Stored data —
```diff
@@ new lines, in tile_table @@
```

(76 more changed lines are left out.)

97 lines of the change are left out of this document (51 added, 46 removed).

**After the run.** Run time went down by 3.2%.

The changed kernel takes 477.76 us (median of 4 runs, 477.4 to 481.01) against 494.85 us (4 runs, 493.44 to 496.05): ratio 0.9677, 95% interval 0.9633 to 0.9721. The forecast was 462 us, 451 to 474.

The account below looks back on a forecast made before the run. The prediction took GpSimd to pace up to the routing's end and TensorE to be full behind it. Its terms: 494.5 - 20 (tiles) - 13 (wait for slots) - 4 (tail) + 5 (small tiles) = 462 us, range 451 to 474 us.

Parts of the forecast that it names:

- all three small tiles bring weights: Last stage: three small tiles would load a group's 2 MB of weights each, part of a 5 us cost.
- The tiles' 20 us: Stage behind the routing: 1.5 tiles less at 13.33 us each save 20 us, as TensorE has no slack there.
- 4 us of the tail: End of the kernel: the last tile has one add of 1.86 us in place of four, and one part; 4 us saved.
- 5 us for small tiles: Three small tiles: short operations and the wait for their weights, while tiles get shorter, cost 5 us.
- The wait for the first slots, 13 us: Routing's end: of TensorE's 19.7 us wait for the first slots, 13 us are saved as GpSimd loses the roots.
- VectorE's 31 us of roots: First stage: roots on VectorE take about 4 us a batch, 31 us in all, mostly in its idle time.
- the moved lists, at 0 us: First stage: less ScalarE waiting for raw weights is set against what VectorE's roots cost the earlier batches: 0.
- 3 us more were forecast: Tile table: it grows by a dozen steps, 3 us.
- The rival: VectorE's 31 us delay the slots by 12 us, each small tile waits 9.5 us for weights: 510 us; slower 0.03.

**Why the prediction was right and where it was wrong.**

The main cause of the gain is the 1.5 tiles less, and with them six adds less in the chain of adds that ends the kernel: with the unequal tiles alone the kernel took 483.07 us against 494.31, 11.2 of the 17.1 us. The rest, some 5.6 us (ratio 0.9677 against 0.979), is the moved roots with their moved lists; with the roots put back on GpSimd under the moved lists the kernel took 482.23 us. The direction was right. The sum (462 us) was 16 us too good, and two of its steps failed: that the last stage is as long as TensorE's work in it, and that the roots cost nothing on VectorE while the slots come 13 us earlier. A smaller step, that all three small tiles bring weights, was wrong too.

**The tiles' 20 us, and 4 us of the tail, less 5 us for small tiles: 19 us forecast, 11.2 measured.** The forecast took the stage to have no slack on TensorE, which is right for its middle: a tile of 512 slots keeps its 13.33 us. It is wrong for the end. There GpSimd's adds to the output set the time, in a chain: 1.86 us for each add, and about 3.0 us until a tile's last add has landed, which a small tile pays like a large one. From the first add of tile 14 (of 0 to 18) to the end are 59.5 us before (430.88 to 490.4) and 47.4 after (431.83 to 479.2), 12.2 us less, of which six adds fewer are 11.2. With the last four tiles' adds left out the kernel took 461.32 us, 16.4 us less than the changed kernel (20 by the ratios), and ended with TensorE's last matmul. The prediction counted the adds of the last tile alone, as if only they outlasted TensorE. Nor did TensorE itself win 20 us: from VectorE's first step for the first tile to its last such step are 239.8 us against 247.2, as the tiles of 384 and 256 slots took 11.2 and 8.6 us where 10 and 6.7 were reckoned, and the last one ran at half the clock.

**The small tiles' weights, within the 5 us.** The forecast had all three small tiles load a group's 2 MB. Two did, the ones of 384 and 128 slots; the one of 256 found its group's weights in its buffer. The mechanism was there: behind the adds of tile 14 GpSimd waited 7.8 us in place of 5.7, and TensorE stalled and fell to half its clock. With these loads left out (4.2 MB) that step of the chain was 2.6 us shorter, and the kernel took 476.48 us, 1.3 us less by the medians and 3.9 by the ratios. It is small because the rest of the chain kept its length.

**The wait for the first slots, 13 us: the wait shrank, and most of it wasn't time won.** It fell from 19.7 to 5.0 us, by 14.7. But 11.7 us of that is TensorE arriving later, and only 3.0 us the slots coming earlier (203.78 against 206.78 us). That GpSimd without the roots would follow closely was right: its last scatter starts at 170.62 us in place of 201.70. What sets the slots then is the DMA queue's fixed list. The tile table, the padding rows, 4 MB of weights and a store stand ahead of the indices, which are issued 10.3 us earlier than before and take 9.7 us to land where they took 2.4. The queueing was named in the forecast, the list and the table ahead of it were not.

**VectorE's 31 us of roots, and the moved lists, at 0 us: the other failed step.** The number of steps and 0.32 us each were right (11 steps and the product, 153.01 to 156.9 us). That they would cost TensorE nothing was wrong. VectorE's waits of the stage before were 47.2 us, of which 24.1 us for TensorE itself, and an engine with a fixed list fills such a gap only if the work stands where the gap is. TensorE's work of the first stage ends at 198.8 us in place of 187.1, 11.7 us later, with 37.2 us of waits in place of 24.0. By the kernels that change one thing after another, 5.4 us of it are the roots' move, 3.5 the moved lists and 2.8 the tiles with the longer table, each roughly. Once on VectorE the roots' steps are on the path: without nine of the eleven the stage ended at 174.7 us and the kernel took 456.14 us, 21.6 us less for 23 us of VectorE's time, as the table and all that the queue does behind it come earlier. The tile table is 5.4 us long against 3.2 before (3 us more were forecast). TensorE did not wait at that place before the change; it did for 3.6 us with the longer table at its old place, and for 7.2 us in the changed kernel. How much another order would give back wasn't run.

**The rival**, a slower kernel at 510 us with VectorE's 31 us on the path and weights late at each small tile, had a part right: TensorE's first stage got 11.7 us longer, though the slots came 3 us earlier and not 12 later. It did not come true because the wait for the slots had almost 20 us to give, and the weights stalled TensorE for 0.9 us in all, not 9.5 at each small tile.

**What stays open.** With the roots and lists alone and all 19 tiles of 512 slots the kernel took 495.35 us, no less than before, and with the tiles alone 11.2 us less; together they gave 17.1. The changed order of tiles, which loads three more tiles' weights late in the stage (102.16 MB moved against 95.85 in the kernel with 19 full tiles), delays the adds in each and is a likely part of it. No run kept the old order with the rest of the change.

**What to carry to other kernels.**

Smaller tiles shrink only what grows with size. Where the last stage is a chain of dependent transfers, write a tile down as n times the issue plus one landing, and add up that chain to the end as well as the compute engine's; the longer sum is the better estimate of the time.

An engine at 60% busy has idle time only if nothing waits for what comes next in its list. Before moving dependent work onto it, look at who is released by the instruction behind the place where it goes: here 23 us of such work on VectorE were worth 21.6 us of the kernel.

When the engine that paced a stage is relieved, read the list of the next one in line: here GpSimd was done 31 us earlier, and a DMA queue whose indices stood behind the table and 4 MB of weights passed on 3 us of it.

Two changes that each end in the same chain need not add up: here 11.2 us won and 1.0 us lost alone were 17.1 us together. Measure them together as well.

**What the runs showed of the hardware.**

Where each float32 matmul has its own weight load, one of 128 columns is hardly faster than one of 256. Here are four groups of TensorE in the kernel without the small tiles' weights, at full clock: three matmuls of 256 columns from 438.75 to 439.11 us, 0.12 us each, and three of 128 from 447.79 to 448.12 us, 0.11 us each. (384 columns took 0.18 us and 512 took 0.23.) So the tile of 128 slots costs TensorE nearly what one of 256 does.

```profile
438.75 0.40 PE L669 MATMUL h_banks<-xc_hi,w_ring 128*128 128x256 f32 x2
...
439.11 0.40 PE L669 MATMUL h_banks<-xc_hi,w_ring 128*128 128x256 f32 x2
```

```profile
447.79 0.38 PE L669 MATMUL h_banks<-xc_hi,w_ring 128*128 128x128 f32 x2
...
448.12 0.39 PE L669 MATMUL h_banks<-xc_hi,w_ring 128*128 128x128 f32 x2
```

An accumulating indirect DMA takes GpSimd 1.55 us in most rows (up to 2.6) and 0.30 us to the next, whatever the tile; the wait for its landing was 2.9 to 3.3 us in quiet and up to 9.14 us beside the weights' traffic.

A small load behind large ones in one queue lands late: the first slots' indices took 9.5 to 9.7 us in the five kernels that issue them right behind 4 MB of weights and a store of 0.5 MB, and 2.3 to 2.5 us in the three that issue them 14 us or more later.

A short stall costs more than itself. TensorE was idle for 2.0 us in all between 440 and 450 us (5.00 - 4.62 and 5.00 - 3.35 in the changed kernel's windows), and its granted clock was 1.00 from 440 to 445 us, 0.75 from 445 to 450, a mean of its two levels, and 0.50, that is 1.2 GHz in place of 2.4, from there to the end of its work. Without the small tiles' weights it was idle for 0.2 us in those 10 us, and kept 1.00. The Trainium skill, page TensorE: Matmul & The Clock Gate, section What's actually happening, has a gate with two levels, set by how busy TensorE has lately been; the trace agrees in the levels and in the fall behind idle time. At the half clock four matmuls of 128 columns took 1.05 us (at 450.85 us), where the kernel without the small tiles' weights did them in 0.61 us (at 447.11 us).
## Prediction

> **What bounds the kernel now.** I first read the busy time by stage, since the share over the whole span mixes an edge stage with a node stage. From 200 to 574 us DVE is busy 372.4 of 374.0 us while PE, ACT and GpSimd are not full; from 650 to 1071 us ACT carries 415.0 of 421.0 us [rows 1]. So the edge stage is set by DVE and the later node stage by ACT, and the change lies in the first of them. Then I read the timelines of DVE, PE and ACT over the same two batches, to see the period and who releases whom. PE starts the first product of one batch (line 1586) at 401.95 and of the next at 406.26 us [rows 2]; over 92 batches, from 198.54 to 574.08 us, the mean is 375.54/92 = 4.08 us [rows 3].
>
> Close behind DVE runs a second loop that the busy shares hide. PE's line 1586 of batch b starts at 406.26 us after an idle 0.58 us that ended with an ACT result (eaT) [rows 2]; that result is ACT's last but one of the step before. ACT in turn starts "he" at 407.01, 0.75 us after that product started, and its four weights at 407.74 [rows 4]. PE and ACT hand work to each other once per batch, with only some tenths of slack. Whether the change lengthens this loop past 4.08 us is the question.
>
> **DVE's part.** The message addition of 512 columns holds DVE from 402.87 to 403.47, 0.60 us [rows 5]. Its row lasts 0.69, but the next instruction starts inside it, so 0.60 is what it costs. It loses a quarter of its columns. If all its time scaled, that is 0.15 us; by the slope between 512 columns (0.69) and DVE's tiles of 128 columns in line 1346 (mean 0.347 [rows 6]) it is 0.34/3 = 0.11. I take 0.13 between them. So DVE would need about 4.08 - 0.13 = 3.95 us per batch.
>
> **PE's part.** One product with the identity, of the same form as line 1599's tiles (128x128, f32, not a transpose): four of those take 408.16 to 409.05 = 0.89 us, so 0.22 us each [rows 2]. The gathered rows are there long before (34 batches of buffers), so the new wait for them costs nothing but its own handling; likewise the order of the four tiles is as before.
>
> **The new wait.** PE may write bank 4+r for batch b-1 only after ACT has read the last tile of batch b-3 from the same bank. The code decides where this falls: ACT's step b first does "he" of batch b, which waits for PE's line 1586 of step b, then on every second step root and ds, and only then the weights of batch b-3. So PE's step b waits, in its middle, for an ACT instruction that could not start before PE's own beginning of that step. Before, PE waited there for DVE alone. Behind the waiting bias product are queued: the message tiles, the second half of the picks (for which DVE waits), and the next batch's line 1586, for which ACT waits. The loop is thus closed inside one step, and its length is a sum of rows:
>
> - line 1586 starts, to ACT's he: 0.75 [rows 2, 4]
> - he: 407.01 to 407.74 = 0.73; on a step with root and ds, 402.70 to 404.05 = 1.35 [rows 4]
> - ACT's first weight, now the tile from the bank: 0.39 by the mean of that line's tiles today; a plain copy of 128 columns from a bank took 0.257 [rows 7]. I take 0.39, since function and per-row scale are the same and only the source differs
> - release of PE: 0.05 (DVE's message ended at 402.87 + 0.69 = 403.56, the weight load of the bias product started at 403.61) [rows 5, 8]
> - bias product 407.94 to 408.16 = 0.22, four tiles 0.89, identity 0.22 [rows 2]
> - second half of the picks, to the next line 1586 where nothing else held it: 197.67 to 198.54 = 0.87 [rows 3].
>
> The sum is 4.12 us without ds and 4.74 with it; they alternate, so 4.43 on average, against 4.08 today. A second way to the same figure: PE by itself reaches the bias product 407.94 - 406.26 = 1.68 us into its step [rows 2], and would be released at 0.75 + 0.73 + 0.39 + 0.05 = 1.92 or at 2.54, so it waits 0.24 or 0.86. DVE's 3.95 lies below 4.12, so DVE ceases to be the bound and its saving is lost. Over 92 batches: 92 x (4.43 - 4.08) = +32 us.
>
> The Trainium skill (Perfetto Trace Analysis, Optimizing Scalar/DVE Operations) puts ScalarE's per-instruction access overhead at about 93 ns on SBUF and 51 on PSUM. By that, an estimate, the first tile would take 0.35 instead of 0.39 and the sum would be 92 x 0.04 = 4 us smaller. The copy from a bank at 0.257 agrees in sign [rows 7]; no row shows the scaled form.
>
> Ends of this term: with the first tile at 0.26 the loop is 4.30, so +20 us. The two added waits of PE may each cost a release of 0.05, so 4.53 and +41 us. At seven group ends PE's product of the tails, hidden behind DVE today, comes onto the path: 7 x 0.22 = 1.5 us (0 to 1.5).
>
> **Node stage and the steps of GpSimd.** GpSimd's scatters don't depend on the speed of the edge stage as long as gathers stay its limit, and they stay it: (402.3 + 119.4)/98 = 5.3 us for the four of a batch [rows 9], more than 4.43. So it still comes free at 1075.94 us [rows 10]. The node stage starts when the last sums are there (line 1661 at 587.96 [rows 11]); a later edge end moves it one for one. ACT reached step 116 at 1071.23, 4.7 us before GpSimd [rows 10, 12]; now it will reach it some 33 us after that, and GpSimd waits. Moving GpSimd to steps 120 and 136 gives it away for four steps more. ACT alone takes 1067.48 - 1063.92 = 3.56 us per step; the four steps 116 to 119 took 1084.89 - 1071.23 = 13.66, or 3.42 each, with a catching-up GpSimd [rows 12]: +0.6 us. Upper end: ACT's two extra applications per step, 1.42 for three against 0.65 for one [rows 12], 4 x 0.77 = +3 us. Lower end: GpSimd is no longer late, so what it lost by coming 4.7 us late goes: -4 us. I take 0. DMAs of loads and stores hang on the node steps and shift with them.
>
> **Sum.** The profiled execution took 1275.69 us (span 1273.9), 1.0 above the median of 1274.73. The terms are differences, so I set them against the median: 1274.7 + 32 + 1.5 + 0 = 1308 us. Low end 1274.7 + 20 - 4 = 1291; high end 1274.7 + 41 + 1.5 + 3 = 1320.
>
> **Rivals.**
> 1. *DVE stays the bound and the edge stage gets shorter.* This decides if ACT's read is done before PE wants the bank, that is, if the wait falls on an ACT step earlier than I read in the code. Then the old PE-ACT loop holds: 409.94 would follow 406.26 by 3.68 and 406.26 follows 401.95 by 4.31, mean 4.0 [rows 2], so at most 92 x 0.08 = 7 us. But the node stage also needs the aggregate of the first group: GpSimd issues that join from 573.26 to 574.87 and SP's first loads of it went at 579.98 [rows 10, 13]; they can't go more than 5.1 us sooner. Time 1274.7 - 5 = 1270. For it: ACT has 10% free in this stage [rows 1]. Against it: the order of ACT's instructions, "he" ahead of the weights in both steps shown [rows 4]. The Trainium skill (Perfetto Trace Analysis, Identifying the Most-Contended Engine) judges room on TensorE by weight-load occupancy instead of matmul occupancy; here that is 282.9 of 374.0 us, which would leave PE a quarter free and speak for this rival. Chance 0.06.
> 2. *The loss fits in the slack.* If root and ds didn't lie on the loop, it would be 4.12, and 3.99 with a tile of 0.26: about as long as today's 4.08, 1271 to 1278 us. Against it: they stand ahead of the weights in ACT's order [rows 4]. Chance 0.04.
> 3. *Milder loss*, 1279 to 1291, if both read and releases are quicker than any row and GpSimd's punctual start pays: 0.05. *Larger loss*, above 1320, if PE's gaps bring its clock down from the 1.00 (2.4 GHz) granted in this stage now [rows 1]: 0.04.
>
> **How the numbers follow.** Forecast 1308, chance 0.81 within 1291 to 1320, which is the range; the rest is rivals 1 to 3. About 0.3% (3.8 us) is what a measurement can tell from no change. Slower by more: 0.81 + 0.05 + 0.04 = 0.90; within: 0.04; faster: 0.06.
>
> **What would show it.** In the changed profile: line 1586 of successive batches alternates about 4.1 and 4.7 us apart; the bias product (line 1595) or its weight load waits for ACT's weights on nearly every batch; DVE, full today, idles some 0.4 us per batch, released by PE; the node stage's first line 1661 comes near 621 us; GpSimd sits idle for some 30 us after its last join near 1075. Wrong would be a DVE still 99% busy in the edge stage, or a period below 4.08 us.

Task requirements — Using the entries above, give back exactly the line containing "The account below", the line containing "Parts of the", and every line between them, and nothing else.

Exercise output —
The account below looks back on a forecast made before the run. The prediction took GpSimd to pace up to the routing's end and TensorE to be full behind it. Its terms: 494.5 - 20 (tiles) - 13 (wait for slots) - 4 (tail) + 5 (small tiles) = 462 us, range 451 to 474 us.

Parts of the forecast that it names:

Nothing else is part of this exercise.